Sequa Corporation Commences Tender Offers and Consent Solicitation for Its 11.75% Senior Notes Due 2015 and 13.50% Senior PIK Notes Due 2015
PR Newswire
NEW YORK, Nov. 28, 2012
NEW YORK, Nov. 28, 2012 /PRNewswire/ — Sequa Corporation (the “Company” or “Sequa“) today announced the commencement of cash tender offers relating to any and all of its $500,000,000 current outstanding principal amount of 11.75% Senior Notes due 2015 (the “11.75% Notes“) and its $258,005,375 current outstanding principal amount of 13.50% Senior PIK Notes due 2015 (the “13.50% Notes,” and together with the 11.75% Notes, the “Notes“) and its solicitation of consents from the holders of the Notes to adopt certain amendments to the indenture governing the Notes.
The Notes and other information related to the tender offers are listed below:
Series of Notes |
CUSIP Nos. |
Current Principal Amount Outstanding |
Offer Consideration1 |
Early Tender Payment1 |
Total Consideration1, 2 |
Early Tender Deadline |
Expiration Time |
11.75% Senior Notes due 2015 |
817320AP9 U8149KAC1 |
$500,000,000 |
$1,004.38 |
$30.00 |
$1,034.38 |
5:00 P.M. EST, December 11, 2012 |
11:59 P.M. EST, December 26, 2012 |
13.50% Senior PIK Notes due 2015 |
817320AR5 U8149KAH0 |
$258,005,375 |
$1,008.75 |
$30.00 |
$1,038.75 |
5:00 P.M. EST, December 11, 2012 |
11:59 P.M. EST, December 26, 2012 |
____________________________
1 For each $1,000 principal amount of Notes, excluding accrued but unpaid interest thereon, which interest will be paid in addition to the Offer Consideration or the Total Consideration, as applicable.
2 The Total Consideration includes the Early Tender Payment.
The tender offers are scheduled to expire at 11:59 P.M., Eastern Time, on December 26, 2012, unless extended or earlier terminated (the “Expiration Time“).

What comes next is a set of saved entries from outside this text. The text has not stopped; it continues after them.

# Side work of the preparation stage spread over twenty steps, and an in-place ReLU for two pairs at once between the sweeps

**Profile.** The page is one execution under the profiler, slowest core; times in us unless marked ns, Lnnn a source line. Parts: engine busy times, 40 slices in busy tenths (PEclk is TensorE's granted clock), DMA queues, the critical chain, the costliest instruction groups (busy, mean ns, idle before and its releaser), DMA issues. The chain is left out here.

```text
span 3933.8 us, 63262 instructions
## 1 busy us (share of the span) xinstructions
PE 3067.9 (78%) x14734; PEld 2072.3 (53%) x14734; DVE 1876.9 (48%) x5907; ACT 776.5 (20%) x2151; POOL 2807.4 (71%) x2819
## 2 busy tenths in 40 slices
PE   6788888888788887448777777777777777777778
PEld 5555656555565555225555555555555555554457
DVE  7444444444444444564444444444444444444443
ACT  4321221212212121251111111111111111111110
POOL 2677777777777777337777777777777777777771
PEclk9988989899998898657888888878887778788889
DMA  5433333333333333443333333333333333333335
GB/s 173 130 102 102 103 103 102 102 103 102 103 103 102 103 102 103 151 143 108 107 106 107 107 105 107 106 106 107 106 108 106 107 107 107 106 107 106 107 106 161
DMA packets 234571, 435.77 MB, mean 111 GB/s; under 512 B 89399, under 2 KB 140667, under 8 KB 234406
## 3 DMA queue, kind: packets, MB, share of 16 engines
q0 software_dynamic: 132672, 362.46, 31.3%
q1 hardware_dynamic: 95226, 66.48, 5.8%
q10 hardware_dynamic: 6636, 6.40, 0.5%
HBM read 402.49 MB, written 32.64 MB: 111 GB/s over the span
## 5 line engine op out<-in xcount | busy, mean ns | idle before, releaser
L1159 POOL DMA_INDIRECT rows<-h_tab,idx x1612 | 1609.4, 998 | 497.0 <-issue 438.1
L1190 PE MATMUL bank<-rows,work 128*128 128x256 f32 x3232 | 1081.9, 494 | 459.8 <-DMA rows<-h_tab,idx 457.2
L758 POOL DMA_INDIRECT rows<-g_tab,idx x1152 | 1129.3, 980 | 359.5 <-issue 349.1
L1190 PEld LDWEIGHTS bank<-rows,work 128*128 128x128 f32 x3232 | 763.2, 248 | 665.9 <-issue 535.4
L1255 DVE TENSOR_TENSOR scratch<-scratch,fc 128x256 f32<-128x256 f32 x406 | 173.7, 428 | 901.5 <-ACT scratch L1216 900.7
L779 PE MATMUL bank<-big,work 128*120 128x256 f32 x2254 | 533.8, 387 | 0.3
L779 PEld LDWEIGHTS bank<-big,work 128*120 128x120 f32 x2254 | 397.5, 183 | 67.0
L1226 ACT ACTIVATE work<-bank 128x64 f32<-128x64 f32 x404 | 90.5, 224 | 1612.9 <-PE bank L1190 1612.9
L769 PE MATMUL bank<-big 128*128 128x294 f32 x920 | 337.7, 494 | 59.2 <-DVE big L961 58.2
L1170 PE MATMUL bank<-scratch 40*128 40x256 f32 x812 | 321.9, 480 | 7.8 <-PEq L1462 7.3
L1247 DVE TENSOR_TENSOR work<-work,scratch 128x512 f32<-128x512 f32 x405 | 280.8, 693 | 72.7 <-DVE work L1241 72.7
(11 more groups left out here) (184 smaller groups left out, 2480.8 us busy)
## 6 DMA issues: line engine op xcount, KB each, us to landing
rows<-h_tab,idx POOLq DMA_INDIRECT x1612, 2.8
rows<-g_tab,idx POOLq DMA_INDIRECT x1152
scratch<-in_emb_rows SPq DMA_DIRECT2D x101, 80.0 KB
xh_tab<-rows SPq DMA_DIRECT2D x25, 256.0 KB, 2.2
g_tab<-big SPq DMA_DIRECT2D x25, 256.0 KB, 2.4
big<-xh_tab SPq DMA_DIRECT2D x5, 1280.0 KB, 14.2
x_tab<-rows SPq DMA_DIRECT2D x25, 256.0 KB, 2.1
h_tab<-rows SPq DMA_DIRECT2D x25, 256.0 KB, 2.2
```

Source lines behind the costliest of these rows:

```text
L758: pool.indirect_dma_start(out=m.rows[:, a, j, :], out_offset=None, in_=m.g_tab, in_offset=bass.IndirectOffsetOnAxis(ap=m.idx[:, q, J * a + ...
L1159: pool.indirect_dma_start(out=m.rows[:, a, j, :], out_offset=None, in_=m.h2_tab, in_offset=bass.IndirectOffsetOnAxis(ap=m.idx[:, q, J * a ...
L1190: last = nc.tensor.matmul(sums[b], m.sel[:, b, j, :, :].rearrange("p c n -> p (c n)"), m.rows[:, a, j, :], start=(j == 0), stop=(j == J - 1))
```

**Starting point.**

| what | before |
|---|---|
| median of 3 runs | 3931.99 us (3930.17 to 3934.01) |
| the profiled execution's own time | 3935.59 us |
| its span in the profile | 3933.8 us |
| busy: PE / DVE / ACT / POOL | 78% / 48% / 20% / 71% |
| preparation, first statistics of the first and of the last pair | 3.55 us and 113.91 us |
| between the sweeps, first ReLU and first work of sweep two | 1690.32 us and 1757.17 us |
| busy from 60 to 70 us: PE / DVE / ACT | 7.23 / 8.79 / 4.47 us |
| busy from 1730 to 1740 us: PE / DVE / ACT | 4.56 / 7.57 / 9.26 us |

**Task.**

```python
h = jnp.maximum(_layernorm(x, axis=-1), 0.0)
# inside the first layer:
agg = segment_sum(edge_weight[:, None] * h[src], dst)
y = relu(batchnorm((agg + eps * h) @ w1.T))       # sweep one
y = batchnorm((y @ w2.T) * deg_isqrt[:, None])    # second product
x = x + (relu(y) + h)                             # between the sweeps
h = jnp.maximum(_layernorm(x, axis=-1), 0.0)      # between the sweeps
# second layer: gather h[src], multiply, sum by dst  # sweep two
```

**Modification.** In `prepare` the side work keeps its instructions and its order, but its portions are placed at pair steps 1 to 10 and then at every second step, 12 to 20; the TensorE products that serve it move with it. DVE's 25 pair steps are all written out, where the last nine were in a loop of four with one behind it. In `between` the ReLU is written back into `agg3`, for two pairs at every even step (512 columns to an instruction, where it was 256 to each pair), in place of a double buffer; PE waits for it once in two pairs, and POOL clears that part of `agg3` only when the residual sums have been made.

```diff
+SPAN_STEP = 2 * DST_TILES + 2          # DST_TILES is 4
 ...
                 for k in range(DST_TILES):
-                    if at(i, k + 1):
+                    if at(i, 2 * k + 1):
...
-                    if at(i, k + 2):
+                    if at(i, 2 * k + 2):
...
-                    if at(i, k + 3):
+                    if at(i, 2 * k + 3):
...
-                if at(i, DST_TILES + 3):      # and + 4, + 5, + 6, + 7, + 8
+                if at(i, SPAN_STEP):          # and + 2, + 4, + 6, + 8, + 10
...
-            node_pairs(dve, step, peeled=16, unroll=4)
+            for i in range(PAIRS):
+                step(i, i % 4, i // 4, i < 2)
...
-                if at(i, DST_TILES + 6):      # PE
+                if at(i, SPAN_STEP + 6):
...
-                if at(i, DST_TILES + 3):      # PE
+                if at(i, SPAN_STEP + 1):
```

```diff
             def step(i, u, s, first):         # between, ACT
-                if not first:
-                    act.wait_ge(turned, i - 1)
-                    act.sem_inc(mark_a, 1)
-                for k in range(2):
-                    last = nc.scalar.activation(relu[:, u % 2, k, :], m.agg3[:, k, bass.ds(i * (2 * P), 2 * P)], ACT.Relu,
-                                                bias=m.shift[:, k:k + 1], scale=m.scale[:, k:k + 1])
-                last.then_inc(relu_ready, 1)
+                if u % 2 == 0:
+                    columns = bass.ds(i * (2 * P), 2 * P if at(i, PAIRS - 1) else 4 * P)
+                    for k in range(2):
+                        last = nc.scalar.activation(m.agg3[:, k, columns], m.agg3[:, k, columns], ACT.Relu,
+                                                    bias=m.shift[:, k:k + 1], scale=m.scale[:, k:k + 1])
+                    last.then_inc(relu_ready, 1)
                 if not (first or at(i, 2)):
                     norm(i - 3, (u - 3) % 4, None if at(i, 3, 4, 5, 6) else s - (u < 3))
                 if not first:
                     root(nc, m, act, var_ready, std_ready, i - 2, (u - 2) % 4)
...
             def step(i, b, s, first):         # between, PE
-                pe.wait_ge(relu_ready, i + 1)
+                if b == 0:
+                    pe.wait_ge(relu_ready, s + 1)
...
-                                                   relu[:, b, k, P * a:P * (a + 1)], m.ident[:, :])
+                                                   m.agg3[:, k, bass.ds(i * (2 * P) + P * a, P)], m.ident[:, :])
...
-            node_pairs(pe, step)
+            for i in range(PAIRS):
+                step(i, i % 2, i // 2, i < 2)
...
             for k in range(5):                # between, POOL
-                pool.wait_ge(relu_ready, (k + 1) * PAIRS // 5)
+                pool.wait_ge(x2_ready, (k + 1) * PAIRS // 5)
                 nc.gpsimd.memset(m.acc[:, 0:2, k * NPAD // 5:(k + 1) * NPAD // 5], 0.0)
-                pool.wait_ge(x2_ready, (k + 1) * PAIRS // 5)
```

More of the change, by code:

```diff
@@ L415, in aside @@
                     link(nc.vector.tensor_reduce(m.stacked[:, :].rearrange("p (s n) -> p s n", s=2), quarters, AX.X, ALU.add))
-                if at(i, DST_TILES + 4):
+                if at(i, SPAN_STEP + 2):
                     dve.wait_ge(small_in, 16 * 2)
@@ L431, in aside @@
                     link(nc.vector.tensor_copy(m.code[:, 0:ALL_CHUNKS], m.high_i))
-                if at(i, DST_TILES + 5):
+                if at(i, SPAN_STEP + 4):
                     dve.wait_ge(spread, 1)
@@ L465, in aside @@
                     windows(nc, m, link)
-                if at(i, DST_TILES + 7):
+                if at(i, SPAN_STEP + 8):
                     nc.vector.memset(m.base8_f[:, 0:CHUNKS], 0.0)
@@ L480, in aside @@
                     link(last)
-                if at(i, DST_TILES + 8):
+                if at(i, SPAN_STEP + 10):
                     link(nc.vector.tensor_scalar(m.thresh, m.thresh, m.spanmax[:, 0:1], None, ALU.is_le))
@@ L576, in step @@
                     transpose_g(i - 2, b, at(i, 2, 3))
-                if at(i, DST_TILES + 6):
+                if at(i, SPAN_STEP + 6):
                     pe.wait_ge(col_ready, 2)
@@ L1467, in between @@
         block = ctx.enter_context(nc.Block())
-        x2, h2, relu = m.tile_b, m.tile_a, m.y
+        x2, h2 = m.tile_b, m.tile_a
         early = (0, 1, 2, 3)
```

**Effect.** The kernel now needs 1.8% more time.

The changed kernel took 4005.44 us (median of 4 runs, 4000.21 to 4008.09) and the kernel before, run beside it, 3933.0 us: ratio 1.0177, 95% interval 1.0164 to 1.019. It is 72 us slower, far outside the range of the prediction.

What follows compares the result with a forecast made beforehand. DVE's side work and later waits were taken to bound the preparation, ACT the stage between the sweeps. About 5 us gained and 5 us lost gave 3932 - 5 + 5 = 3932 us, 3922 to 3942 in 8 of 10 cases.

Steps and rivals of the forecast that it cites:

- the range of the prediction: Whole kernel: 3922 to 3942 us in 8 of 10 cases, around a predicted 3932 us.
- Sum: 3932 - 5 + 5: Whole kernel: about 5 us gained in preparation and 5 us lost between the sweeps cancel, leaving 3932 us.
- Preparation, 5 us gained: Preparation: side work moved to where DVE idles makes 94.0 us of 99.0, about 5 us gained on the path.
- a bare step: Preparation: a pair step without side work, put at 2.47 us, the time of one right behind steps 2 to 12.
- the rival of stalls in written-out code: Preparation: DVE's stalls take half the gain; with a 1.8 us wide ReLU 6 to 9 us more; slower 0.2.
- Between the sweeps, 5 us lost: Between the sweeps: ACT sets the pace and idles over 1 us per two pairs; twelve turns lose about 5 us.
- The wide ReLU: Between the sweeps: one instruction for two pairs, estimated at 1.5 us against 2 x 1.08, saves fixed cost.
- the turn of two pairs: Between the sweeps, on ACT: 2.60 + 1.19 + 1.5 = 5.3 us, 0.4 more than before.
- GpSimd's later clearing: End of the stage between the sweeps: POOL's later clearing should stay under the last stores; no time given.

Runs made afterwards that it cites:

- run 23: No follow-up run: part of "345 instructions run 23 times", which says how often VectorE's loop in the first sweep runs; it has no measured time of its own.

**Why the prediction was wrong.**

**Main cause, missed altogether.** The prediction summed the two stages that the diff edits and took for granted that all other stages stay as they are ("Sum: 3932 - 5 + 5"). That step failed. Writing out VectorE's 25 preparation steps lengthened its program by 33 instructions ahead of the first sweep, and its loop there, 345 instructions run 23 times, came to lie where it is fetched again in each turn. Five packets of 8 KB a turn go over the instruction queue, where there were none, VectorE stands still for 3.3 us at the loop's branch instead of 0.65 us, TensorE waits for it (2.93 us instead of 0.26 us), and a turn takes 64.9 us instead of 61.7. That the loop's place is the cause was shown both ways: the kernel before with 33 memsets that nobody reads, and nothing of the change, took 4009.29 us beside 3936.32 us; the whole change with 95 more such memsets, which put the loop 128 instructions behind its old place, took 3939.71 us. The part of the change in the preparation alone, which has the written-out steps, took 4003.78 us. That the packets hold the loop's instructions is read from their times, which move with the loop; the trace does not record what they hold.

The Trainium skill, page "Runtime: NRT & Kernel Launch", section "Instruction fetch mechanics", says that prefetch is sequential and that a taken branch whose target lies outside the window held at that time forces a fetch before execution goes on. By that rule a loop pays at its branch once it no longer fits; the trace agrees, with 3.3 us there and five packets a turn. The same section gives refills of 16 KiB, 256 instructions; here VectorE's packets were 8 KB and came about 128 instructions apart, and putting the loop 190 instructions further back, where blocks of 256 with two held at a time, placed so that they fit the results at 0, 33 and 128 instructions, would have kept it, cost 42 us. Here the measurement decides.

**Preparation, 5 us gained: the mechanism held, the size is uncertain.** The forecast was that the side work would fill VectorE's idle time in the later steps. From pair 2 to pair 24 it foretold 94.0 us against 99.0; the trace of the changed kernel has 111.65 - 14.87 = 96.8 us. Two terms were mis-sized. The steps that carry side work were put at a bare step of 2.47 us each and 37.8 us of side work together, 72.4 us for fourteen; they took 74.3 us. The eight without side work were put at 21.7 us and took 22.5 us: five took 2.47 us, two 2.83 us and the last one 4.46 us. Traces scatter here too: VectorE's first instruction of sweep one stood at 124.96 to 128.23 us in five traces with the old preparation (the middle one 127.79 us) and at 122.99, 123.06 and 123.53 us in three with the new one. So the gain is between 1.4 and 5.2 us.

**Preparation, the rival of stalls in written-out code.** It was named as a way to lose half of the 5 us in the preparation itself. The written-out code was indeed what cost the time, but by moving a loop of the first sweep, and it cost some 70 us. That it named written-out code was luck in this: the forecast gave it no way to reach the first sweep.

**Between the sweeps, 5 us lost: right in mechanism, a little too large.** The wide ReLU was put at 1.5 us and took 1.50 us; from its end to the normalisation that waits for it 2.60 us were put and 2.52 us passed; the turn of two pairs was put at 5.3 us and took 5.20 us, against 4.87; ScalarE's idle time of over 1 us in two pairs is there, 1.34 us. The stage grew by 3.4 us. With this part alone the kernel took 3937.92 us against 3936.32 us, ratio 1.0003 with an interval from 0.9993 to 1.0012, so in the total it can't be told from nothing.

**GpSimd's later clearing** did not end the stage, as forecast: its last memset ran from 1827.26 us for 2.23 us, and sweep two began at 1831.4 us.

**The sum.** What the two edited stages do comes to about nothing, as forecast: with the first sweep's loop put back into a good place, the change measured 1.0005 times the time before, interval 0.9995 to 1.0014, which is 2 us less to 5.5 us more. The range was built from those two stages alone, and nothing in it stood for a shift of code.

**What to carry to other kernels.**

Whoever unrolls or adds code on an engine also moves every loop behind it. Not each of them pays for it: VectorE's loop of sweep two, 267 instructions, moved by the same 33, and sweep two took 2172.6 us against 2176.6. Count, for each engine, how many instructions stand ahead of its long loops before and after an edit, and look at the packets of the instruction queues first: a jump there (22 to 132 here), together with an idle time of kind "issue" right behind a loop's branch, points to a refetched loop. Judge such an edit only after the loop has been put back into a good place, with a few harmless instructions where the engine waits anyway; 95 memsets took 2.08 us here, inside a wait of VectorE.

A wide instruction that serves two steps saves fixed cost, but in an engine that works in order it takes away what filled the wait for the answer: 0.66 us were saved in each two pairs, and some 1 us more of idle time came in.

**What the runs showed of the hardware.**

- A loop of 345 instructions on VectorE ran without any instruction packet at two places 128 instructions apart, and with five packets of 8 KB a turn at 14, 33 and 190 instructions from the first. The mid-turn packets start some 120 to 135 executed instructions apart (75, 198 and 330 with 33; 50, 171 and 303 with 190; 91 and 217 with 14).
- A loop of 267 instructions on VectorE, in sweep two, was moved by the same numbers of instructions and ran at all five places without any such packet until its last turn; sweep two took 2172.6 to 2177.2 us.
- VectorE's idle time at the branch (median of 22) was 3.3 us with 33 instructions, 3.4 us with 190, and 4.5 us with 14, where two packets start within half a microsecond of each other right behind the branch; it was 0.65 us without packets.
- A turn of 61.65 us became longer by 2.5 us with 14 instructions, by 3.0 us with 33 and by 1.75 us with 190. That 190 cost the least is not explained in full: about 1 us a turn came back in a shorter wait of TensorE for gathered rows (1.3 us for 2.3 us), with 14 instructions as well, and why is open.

Holders who validly tender their Notes and deliver their consents by 5:00 P.M., Eastern Time, on December 11, 2012, unless extended or earlier terminated (the “Early Tender Deadline”), will receive $1,034.38 and $1,038.75 per $1,000 principal amount of 11.75% Notes and 13.50% Notes, respectively (the “Total Consideration“), if such Notes are accepted for purchase, which includes an early tender payment of $30.00 per $1,000 principal amount of Notes (the “Early Tender Payment“). Holders who validly tender their Notes and deliver their consents after the Early Tender Deadline but by the Expiration Time will receive $1,004.38 and $1,008.75 per $1,000 principal amount of 11.75% Notes and 13.50% Notes, respectively (the “Offer Consideration“), if such Notes are accepted for purchase. Holders whose tendered Notes are accepted for purchase will also receive accrued and unpaid interest from, and including, the most recent interest payment date for the Notes, to, but not including, the applicable payment date for the Notes in the tender offers.

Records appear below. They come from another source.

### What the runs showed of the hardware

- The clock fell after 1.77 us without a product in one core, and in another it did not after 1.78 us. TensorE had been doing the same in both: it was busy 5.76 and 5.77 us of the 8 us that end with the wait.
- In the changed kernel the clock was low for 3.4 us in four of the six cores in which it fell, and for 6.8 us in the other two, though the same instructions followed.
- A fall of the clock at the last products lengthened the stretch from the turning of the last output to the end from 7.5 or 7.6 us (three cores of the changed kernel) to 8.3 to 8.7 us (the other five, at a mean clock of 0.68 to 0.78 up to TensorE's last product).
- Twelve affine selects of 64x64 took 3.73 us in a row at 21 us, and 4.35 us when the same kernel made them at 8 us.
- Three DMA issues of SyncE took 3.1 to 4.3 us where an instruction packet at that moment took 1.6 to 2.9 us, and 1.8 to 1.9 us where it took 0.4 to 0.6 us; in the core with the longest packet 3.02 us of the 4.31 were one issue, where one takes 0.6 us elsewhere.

Holders who validly tender their Notes and deliver their consents by the Early Tender Deadline (and do not validly withdraw their Notes or revoke their consents), and whose Notes are accepted for purchase, will, if the Company so elects, receive payment on a business day following the Early Tender Deadline but before the Expiration Time. Holders who validly tender their Notes and deliver their consents after the Early Tender Deadline but by the Expiration Time, and whose Notes are accepted for purchase, will receive payment promptly after the Expiration Time.
The tender offers are subject to the satisfaction or waiver of certain conditions, including a financing condition and general conditions. The consents are being solicited to eliminate substantially all of the restrictive covenants and certain related events of default contained in the indenture governing the Notes. If the proposed amendments become operative, a notice of redemption to Holders whose Notes are to be redeemed will be permitted to be provided not less than 3 days before a redemption date instead of not less than 30 days before a redemption date as currently required under the Indenture. Holders may not tender their Notes without delivering consents or deliver consents without tendering their Notes.
Noteholders may withdraw tenders and revoke consents at any time prior to the earlier of (1) 5:00 P.M., Eastern Time, on December 11, 2012 (unless extended by the Company) and (2) the date on which a supplemental indenture is executed (the “Withdrawal Deadline“), which is expected to promptly follow receipt of the consents of a majority of the Notes outstanding, voting together as a single class under the indenture governing the Notes.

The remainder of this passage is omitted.